Do any lines in the data below contain "zeroed"? If so, copy every one of them.

[Items listed in a dataset]
::::

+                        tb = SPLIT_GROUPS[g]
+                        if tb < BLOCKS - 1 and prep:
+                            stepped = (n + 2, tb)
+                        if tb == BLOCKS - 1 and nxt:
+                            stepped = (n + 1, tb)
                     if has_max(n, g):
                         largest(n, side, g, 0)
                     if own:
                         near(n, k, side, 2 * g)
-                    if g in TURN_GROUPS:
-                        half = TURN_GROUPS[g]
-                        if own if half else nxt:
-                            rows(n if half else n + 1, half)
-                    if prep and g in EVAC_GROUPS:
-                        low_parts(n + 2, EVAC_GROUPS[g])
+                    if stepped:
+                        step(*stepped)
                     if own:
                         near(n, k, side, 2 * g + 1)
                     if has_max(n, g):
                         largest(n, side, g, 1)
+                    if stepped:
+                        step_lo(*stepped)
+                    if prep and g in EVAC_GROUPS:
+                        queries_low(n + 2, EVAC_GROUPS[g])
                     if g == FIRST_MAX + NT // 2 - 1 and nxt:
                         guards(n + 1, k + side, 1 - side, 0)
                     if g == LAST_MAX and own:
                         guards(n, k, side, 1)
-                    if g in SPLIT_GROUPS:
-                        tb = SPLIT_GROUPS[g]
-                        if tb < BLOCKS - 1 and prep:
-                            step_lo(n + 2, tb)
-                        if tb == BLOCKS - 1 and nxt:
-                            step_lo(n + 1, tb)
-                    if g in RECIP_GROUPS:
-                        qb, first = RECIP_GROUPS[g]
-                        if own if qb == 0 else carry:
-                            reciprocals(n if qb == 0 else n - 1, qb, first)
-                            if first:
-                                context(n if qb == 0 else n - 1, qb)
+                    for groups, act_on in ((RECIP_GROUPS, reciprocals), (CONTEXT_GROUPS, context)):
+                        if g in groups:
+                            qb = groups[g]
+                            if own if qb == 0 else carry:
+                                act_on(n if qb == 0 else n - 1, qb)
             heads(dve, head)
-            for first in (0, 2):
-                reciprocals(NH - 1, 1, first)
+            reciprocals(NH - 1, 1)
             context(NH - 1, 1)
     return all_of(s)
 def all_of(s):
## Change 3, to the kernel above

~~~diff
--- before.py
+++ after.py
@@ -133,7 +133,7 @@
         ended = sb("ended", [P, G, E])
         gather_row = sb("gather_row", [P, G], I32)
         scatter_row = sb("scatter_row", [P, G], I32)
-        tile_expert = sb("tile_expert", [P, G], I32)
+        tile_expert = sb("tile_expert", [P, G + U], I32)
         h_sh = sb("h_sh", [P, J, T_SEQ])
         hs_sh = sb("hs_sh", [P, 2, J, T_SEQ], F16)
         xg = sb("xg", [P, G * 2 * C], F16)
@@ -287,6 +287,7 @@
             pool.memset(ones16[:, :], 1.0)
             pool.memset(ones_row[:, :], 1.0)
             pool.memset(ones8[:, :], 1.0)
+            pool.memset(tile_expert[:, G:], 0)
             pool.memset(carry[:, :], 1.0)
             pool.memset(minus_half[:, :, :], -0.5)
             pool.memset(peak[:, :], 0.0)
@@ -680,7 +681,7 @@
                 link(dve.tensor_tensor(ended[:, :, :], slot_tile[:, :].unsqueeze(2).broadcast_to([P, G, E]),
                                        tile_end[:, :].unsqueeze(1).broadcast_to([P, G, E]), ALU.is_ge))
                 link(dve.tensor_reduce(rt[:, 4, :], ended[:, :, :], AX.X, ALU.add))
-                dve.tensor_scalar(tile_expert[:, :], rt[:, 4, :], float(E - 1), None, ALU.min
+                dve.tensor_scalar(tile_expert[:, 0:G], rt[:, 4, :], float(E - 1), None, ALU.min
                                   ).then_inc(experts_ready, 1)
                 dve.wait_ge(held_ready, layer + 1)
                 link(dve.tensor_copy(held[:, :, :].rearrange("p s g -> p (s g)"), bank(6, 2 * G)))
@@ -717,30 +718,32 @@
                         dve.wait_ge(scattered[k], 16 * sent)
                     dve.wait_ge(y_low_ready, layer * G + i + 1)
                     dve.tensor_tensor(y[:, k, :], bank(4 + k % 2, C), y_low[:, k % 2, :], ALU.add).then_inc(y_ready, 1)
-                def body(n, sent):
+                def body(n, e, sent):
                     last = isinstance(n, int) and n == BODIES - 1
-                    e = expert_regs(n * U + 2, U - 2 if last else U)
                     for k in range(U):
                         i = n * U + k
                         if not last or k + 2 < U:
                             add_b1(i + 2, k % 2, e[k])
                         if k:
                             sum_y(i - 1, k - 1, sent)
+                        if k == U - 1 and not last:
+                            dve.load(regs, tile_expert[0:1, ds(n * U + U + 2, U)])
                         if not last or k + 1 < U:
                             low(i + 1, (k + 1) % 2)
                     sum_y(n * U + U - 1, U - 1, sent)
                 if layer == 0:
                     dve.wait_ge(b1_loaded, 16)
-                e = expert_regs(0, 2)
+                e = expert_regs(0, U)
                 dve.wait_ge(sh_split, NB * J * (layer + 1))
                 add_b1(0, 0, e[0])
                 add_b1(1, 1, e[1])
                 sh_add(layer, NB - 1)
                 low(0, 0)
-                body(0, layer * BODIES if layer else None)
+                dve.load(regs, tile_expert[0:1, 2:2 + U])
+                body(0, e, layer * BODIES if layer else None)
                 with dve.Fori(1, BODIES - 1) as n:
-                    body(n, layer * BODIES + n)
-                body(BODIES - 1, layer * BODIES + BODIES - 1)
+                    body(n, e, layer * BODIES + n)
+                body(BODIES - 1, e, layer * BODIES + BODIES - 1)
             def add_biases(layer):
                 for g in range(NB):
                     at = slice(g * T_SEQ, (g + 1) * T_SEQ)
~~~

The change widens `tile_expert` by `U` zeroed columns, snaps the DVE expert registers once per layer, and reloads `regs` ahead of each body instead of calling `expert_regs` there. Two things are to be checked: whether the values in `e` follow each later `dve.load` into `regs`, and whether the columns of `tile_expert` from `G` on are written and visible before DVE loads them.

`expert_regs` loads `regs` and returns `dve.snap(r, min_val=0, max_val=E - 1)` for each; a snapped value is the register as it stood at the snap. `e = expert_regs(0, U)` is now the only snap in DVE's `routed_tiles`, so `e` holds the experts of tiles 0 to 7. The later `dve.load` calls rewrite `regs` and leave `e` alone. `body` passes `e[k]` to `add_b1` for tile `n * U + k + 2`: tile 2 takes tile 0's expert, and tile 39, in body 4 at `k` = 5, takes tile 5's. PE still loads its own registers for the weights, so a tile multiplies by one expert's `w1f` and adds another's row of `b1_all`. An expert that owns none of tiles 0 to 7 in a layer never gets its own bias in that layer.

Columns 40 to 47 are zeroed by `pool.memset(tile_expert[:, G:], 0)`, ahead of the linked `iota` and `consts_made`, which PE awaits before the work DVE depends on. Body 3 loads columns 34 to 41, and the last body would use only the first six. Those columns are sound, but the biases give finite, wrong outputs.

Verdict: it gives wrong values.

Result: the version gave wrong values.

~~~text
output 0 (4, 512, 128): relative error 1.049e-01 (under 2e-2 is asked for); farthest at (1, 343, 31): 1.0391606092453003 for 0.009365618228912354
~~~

::::

## Solved problem:
The change widens `tile_expert` by `U` zeroed columns, snaps the DVE expert registers once per layer, and reloads `regs` ahead of each body instead of calling `expert_regs` there. Two things are to be checked: whether the values in `e` follow each later `dve.load` into `regs`, and whether the columns of `tile_expert` from `G` on are written and visible before DVE loads them.
Columns 40 to 47 are zeroed by `pool.memset(tile_expert[:, G:], 0)`, ahead of the linked `iota` and `consts_made`, which PE awaits before the work DVE depends on. Body 3 loads columns 34 to 41, and the last body would use only the first six. Those columns are sound, but the biases give finite, wrong outputs.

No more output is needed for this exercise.